Not possessing any interest of his own he writes to ask what I can do to help him. The object of his own & of his son’s ambition is to have the name of the latter placed on the Colonial Office’s List of persons entitled to undergo its Competitive Examinations for Clerksh clerkships &c. As I thought the young man had character ability & zeal for work – which is one of his strong points – that wd do credit to such an office, and as I was once upon a time as you may remember poor Ld Kerry’s<3> Tutor at Bowood by his own and his Fathers special request, it occurred to me to ask Lord Lansdowne if he would have the goodness to mention the young man’s name with that object to the Duke of Newcastle.<4> I was sorry afterwards I had sent the letter; for tho’ there had been then no intimation of his illness, the sad news of Ld L’s death appeared in the Papers within a week of after my writing. My letter contained some enclosures which I shd be very sorry to lose – namely, Testimonials to the young man’s character & acquirements which had been entrusted by his Father to me, & – what I had a special value for as a pleasing & indeed the only memorial of my tutorial office at Bowood – the fly-leaf of a small french [sic] edition of the Pensées de Pascal which poor Kerry had given me with a feeling inscription in his own hand-writing. This I had cut out and enclosed, thinking that after a lapse of 30 years such a memento of his son’s kindly nature would not be painful to him & wd recal [sic] me rather agreeably than mournfully to his memory

This letter with its enclosures I have not since heard of; and it is quite conceivable that in the anxiety & grief of those last days it has been put by unopened, though I can hardly conceive that it has been destroyed – I am afraid your Uncle’s sudden – though –, considering the prosperous & happy activity of his long life – hardly premature death will have frustrated my main purpose: but in the secondary object of recovering these – to me – valuable enclosures – which I had requested might be sent back – you I think may very likely be able to aid me effectually – I would have mentioned this through your son who is a great favourite with us & often reminds me of you – & our happy Trinity days, but Time is an important element in the chance of recovering these papers –

I cannot help believing that poor Lord Lansdowne would gladly have done me this favour – If you think your cousin who has now succeeded him might be so disposed & if you will request him to open and read the letter & its enclosures, should they be recovered, I shall be farther and much obliged to you –

I enclose – that you may be au courant – the present prosperous state of the cause Marble v. Bronze,<5> together with my latest (printed) productions in prose & verse

Possibly you may receive in due time certain “Lectures on our studies”

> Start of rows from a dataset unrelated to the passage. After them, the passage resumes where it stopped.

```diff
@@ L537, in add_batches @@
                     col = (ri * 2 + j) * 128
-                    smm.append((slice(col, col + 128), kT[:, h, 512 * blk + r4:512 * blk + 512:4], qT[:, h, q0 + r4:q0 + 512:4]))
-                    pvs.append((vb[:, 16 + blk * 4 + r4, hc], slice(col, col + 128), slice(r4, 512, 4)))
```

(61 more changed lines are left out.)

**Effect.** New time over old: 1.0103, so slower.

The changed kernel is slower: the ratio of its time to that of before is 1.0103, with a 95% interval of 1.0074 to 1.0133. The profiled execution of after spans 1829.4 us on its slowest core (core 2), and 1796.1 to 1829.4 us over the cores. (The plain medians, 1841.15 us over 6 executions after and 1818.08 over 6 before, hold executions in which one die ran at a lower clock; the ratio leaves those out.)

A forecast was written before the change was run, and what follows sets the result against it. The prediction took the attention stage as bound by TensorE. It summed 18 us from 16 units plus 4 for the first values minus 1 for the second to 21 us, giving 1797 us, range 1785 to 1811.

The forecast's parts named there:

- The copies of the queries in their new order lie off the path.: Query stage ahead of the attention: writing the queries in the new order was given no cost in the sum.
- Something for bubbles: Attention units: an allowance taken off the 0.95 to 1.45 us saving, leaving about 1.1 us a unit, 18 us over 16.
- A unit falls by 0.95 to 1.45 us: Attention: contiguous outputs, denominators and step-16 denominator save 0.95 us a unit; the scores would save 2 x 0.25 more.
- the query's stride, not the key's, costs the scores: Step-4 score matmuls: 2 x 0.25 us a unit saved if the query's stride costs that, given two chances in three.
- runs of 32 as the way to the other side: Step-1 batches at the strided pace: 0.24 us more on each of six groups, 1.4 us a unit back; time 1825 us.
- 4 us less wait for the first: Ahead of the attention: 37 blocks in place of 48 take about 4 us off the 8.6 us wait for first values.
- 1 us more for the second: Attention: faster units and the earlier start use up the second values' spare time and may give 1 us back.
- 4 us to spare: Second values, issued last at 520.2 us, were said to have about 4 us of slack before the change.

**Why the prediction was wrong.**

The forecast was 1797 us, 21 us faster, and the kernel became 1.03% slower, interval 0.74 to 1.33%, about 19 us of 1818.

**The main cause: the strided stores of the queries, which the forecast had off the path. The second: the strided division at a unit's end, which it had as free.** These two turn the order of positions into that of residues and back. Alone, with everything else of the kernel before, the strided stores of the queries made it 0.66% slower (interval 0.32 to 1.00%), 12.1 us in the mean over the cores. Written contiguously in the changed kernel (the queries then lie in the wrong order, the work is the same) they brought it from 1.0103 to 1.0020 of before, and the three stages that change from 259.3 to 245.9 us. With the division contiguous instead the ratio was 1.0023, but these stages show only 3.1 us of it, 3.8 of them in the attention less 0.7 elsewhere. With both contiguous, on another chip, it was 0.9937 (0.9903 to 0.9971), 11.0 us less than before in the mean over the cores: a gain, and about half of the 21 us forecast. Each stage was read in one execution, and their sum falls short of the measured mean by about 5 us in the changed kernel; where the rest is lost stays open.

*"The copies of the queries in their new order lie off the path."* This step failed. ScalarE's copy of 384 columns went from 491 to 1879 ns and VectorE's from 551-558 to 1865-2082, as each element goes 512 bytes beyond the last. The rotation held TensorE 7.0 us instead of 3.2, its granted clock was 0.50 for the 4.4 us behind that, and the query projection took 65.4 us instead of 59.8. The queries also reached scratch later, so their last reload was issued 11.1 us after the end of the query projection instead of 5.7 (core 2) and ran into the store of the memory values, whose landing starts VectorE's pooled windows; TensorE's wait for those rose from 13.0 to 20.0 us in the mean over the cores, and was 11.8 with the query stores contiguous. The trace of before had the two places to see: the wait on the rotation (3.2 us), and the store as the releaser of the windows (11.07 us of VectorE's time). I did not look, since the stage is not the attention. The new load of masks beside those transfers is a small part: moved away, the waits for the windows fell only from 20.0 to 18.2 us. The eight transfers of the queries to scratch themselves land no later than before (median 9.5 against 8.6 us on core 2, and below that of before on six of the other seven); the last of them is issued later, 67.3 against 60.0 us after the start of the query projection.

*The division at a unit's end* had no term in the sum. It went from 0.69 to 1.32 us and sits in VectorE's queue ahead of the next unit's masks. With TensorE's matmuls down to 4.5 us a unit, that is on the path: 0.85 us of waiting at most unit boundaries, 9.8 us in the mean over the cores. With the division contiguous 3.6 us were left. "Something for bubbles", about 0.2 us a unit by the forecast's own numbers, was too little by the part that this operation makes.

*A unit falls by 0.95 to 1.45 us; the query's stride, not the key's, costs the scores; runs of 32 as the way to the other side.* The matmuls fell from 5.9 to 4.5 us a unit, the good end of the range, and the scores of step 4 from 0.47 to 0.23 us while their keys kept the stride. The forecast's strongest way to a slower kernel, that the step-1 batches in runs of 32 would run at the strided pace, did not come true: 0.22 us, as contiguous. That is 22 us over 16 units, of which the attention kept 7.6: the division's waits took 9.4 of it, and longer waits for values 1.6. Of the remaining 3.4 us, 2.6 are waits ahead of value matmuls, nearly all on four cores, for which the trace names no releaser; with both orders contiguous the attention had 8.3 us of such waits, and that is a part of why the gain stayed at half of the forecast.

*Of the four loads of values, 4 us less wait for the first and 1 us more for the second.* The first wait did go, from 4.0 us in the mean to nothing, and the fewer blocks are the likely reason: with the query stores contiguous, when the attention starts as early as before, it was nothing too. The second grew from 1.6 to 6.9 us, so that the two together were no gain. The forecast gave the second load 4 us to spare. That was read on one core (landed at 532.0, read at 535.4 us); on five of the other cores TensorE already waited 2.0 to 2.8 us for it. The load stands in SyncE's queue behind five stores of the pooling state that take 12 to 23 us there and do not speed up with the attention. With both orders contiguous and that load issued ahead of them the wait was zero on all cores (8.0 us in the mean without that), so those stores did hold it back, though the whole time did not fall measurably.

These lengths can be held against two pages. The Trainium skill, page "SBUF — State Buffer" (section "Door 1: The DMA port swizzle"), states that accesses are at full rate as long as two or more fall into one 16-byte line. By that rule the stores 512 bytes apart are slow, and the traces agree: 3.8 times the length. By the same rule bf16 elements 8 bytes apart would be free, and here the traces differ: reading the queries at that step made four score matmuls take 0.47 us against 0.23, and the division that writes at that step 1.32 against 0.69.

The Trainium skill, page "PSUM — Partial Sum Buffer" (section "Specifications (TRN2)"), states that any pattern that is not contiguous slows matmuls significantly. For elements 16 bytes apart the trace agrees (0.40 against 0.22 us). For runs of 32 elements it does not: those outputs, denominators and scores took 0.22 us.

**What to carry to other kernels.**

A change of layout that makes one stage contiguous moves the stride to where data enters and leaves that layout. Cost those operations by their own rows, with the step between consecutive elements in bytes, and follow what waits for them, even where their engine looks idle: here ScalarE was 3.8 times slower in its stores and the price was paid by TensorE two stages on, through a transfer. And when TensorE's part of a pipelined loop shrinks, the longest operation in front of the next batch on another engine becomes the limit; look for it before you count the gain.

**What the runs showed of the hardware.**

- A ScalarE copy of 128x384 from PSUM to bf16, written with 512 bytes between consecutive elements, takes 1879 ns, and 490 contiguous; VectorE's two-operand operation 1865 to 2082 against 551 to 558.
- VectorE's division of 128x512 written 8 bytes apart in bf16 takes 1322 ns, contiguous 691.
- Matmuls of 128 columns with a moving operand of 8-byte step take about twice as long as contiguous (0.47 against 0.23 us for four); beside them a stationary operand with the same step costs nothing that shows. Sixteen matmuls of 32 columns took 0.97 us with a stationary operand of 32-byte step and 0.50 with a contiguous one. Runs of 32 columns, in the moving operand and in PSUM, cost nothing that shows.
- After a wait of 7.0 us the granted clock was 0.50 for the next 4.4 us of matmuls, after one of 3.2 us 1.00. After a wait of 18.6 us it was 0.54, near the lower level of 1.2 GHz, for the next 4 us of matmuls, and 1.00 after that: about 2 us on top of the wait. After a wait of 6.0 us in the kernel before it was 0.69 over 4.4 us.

Ever my dear Talbot with best regards from Mrs Worsley very truly yours
T. Worsley

[envelope:]
To
W. H. Fox Talbot Esr-
11 Great Stuart Street
Edinburgh
Paid


Notes:

1. Katherine, née Rawson, eldest daughter of Stansfield Rawson, of Wasdale Hall, Cumberland.

2. Charles Stansfield Rawson (1812-1863), 2nd (but only surviving) son of Stansfield Rawson. His1st wife was Octavia, née Colinson, and his 2nd was Eleanor Charlotte, née Berkeley. His known children are Charles Colinson Rawson (b. 1840), Lancelot Bernard Rawson (1844-1899), Octavia (d. 1850) and apparently at least three others.

3. William Thomas Petty-FitzMaurice, Earl of Kerry (1811-1836). son of Lord Henry Petty Fitzmaurice, 3rd Marquess of Lansdowne (1780- 31 Jan 1863), MP & noted statesman; WHFT's uncle.

4. Henry Pelham-Clinton, 5th Duke of Newcastle (1811-1864).

5. Worsley, A Few Remarks on the most fitting Material and Site for the Memorial Statue to our Late Chancellor [Albert, Prince Consort]. By a member of the Cambridge Committee (Cambridge, Printed by C.J. Clay, 1862). The statue made was 1866 by H. C. Foley of white marble statue, one and a half times life size and standing on a grey marble plinth. Originally placed as the centrepiece of the entrance hallway of the Fitzwilliam Museum, it fell victim to pressures of space and was moved outdoors in 1956.